Prints the version details for the subctl binary.

uninstall

subctl uninstall [flags]

This command uninstalls Submariner and its components.

The following steps are performed:

  • Delete Submariner ClusterRoles and ClusterRoleBindings.
  • Delete the submariner.io CRDs.
  • Delete the routing entries (iptables/routes/ipsets) programmed on the nodes.
  • Delete the tunnel interfaces created for internal/external communication.
  • Delete the Submariner namespace.
  • Delete the Broker namespace, if present.
  • Unlabel the gateway nodes.

uninstall flags

Flag Description
--namespace <string> Namespace in which Submariner is installed (default submariner-operator)
--yes Automatically answer yes to confirmation prompt

recover-broker-info

subctl recover-broker-info [flags]

This command recovers a lost broker-info.subm file.
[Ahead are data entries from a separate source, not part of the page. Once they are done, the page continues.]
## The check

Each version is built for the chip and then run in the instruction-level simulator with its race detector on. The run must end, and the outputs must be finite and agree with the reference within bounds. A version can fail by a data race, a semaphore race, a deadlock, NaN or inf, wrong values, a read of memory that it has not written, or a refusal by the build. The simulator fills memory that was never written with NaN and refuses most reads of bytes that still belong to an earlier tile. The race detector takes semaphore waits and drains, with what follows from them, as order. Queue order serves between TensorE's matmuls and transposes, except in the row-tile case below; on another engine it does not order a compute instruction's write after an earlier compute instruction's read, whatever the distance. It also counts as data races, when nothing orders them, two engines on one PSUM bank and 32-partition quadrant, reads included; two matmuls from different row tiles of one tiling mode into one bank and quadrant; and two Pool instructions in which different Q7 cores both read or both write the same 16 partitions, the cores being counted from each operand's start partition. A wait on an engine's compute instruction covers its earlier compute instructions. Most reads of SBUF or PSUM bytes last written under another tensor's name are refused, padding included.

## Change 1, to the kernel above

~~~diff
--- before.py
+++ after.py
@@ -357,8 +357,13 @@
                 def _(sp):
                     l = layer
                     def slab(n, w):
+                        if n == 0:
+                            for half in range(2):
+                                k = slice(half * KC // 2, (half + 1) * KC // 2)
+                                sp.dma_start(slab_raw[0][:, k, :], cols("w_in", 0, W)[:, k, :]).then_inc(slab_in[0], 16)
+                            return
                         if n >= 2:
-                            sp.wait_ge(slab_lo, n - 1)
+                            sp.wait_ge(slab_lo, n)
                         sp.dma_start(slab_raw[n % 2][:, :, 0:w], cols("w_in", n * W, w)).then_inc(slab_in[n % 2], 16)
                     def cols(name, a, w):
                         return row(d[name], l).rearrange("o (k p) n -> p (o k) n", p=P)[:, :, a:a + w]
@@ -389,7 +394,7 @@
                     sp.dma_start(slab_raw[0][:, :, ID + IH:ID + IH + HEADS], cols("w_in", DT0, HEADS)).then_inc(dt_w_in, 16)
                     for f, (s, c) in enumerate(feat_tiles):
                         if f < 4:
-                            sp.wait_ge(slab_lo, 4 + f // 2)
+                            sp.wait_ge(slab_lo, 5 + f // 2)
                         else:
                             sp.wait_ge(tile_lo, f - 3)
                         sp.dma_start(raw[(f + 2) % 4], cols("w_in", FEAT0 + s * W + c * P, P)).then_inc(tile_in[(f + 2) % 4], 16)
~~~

Running subctl diagnose from a Pod in cluster

As of 0.12.0, a subctl image is provided for running the subctl binary from a Pod within a cluster. The output of the subctl diagnose command output can be accessed from the Pod’s logs. The --in-cluster flag was added to subctl diagnose to support this use case.
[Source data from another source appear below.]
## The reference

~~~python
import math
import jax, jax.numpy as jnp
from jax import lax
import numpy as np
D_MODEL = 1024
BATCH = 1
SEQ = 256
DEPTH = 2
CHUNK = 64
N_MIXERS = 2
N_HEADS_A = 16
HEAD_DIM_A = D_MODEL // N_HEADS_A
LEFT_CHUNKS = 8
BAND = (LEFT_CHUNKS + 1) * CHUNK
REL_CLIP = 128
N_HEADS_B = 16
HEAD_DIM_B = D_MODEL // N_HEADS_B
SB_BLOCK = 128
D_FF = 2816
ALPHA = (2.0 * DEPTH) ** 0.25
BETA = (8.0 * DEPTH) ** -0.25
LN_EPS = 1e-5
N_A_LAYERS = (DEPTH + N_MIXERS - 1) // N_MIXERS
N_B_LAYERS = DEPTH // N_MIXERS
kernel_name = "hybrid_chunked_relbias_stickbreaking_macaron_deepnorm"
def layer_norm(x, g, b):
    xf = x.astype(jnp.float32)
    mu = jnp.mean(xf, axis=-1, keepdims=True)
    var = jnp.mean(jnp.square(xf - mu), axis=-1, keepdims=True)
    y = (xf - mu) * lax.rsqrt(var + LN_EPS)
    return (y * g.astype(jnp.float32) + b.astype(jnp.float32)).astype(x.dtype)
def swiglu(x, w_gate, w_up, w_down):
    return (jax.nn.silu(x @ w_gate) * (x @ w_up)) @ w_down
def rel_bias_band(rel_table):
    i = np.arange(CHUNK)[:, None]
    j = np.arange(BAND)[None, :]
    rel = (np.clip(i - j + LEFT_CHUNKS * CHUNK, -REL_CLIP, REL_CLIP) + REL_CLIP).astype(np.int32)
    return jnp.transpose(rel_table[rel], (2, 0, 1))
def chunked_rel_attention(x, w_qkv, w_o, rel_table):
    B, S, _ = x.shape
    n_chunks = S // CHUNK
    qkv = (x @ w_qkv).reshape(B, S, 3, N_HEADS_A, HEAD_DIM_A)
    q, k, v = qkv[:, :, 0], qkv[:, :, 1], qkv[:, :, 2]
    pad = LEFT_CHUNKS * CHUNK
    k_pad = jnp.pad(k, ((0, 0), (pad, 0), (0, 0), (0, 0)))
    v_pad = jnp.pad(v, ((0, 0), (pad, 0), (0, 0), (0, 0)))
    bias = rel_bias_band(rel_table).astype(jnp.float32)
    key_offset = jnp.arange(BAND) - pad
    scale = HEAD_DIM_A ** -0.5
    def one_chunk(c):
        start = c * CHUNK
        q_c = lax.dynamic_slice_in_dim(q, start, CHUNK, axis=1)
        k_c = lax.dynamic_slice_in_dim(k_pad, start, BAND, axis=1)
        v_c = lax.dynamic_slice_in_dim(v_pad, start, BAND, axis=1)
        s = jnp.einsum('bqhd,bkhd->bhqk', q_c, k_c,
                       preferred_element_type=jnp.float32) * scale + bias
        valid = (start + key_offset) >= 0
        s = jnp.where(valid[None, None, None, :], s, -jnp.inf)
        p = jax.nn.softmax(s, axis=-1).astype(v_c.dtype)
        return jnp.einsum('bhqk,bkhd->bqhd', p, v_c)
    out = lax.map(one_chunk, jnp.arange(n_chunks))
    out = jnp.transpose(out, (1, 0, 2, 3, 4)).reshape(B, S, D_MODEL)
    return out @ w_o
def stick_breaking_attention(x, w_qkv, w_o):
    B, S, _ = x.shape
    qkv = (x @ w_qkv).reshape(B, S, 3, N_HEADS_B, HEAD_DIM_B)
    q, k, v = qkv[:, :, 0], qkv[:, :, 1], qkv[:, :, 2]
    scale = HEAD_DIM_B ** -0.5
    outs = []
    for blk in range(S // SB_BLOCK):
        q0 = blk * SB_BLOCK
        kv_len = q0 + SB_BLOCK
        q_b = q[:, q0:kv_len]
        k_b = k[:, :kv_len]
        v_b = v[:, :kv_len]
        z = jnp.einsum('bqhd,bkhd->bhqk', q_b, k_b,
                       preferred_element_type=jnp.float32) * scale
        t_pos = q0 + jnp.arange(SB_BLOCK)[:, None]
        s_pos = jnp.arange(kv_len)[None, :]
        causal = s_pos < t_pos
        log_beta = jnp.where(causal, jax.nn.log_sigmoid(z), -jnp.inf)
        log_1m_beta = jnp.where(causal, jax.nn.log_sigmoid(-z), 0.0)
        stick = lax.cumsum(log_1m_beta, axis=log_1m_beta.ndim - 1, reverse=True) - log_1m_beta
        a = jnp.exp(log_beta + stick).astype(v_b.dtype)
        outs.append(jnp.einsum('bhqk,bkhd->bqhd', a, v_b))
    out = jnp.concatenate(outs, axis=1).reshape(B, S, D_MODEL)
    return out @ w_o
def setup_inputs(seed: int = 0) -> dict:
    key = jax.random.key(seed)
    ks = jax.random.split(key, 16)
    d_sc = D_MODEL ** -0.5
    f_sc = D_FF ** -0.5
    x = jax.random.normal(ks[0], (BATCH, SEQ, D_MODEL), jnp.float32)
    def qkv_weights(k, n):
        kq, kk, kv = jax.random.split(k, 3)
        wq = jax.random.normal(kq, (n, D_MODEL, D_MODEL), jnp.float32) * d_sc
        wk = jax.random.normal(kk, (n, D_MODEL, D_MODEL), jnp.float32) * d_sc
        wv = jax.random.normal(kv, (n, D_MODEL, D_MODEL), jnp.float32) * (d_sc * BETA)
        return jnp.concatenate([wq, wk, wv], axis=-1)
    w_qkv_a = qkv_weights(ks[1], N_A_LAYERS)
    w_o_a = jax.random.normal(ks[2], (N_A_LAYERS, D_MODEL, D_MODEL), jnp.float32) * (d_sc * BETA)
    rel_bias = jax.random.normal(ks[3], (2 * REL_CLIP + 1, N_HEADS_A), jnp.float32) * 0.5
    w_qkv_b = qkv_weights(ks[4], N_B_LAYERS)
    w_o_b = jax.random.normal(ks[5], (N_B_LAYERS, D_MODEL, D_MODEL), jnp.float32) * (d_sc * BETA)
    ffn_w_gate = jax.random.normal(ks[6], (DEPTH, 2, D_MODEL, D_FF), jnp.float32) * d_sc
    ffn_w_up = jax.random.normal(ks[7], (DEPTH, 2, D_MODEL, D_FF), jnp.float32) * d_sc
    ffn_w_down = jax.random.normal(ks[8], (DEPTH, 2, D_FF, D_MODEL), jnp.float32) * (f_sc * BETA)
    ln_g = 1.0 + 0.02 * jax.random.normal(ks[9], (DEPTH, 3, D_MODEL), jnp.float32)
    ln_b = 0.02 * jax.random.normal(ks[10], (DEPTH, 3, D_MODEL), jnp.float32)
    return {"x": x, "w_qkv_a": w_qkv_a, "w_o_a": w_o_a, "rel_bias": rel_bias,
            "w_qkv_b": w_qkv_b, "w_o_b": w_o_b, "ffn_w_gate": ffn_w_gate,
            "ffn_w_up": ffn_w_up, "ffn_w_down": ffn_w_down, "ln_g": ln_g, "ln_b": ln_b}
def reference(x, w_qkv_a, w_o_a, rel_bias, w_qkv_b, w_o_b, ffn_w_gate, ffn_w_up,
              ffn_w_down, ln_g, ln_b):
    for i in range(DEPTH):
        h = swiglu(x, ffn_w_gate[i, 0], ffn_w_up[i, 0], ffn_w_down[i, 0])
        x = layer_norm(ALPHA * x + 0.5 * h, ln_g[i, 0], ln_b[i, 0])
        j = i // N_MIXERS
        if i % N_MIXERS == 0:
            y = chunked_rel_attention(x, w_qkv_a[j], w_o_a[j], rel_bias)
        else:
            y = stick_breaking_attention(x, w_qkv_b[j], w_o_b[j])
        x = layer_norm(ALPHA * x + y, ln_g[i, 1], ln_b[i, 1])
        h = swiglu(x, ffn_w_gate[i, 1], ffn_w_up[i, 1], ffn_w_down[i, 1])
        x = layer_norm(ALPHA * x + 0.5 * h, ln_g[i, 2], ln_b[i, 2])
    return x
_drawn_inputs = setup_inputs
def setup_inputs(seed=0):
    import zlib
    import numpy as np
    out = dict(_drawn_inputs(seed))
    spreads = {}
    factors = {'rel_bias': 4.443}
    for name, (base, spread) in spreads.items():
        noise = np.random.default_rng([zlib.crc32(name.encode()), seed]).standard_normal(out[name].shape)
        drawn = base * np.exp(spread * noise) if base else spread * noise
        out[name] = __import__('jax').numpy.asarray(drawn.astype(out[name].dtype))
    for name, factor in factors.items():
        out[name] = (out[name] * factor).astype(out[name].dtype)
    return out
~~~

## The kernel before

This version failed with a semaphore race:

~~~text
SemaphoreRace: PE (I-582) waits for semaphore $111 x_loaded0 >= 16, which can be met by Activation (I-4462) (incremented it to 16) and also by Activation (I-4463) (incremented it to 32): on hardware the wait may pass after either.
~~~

Example running subctl diagnose using a Job

apiVersion: batch/v1
kind: Job
metadata:
  name: submariner-diagnose
  namespace: submariner-operator
spec:
  template:
    metadata:
      labels:
        submariner.io/transient: "true"
    spec:
      containers:
      - name: submariner-diagnose
        image: quay.io/submariner/subctl:devel
        command: ["subctl",  "diagnose", "all", "--in-cluster"]
      restartPolicy: Never
      serviceAccount: submariner-diagnose
      serviceAccountName: submariner-diagnose
  backoffLimit: 0

The resulting Pod with subctl diagnose all --in-cluster logs can be accessed with the label job-name=submariner-diagnose. A similar template can also be used to create a CronJob that runs subctl diagnose periodically.